Cosmeceuticals fall somewhere between the pharmaceutical range and the cosmetic range. Although you may not need a prescription to obtain them, they are [usually] only sold by highly trained individuals with in-depth knowledge of active ingredients and the skin. They have higher amounts of active ingredients, with scientifically and/or clinically proven [in vitro and in vivo] formulations, and offer delivery systems that reach targeted cells in the deeper dermal layer of the skin. They contain a powerful combination of active ingredients which improve the condition of the skin and its underlying health, as well as have the ability to repair damaged cells, protect DNA and regenerate the skin. Bioactive ingredients used in cosmeceuticals have benefits beyond that of your traditional cleansers, toners and moisturisers. This is why you will rarely find these skin care products in department stores such as Edgars, Woolworths, Stutterfords or Clicks, as they require more intensive training for the people who distribute them. Why? Because cosmeceuticals have the ability to do great harm to skin if put in the wrong hands - plain and simple. Products sold over the counter in department stores are [usually] considered safe for any passing customer to pick up and use safely even if a sales person isn't available to help/guide them.

The term "cosmeceutical"

Currently much controversy surrounds the use of the term cosmeceutical, in the description of preparation used for the care of the skin. The primary issue at hand is the definitions and descriptive words applied to medicines and cosmetics. Cosmetics have been greatly improved with various technological advancements and scientific research in recent years, which has led to advent of terms such as cosmeceutical, skinceutical and dermacosmetic. These terms are mostly used to describe the effective penetrative ability, biological activity and resultant therapeutic improvement to the structure and function of the deeper as well as superficial layers of the skin. The effect of ingredients in such preparations are normally supported by extensive scientific research and validation and set apart from traditional cosmetic skincare. This has lead to the classification of cosmetic products as: preparations which cleanse tone and beautify the skin on the superficial level. The situation currently exists that a number of effective ranges fall neither into the strict definitions of either medicine or cosmetic. They are loosely classified in the health and skincare industry as cosmeceuticals, although, strictly speaking, the term cosmeceutical is not officially recognized as a preparation classification by various medical and cosmetic associations at this point.

Do cosmeceuticals really differ from any other cosmetics?
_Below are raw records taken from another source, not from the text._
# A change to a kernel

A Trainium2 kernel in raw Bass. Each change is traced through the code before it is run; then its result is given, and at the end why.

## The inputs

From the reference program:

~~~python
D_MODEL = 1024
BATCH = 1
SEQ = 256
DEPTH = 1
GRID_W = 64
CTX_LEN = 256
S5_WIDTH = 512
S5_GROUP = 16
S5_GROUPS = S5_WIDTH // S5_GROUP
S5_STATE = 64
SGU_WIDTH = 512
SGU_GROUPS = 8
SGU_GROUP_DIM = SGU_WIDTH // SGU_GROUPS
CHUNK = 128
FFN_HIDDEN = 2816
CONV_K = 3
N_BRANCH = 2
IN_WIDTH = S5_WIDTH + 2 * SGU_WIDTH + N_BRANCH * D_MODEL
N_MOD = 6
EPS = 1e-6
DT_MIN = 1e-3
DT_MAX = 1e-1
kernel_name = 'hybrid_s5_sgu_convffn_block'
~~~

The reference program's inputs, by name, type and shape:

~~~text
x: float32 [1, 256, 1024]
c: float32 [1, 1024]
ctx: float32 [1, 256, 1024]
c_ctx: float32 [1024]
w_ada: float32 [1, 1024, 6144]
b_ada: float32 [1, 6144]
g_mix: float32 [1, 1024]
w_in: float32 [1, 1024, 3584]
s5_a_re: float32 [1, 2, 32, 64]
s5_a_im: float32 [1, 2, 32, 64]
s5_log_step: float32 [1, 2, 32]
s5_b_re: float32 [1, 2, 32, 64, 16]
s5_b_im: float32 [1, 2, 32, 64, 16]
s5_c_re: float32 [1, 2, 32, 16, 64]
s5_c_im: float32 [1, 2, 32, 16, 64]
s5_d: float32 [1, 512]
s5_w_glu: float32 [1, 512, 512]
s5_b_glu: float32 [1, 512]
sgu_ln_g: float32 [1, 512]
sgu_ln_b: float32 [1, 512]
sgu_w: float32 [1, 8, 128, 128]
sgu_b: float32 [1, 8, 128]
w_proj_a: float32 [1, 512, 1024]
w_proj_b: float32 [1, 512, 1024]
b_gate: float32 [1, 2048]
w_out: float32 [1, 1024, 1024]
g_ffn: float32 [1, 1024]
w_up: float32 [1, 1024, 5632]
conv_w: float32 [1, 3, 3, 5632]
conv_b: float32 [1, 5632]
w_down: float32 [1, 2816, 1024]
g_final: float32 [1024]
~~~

My answer is both yes and no. Regardless of the name, cosmeceutical or otherwise—a skin-care product is only as good as what it contains and how those ingredients can help your skin function better, or in the vernacular, to act younger. Although many skin-care treatments contain ingredients that affect the biological function of skin, again not all of them are created equal. The biologically active ingredients to look for in products include antioxidants [most of which have anti-inflammatory properties], cell-communicating ingredients, exfoliants, skin-lightening ingredients, and intercellular substances [ingredients that mimic skin structure]. Cosmeceuticals products should contain a mix of these [antioxidants, cell-communicating ingredients, and intercellular substances] as they help skin keep a normal level of hydration, build collagen, reduce skin discolorations, and prevent cellular damage. Cosmeceuticals also generally combine the power of Alpha Hydroxy Acids with other actives such as Retinol and antioxidants to create lasting results beyond the surface of the skin.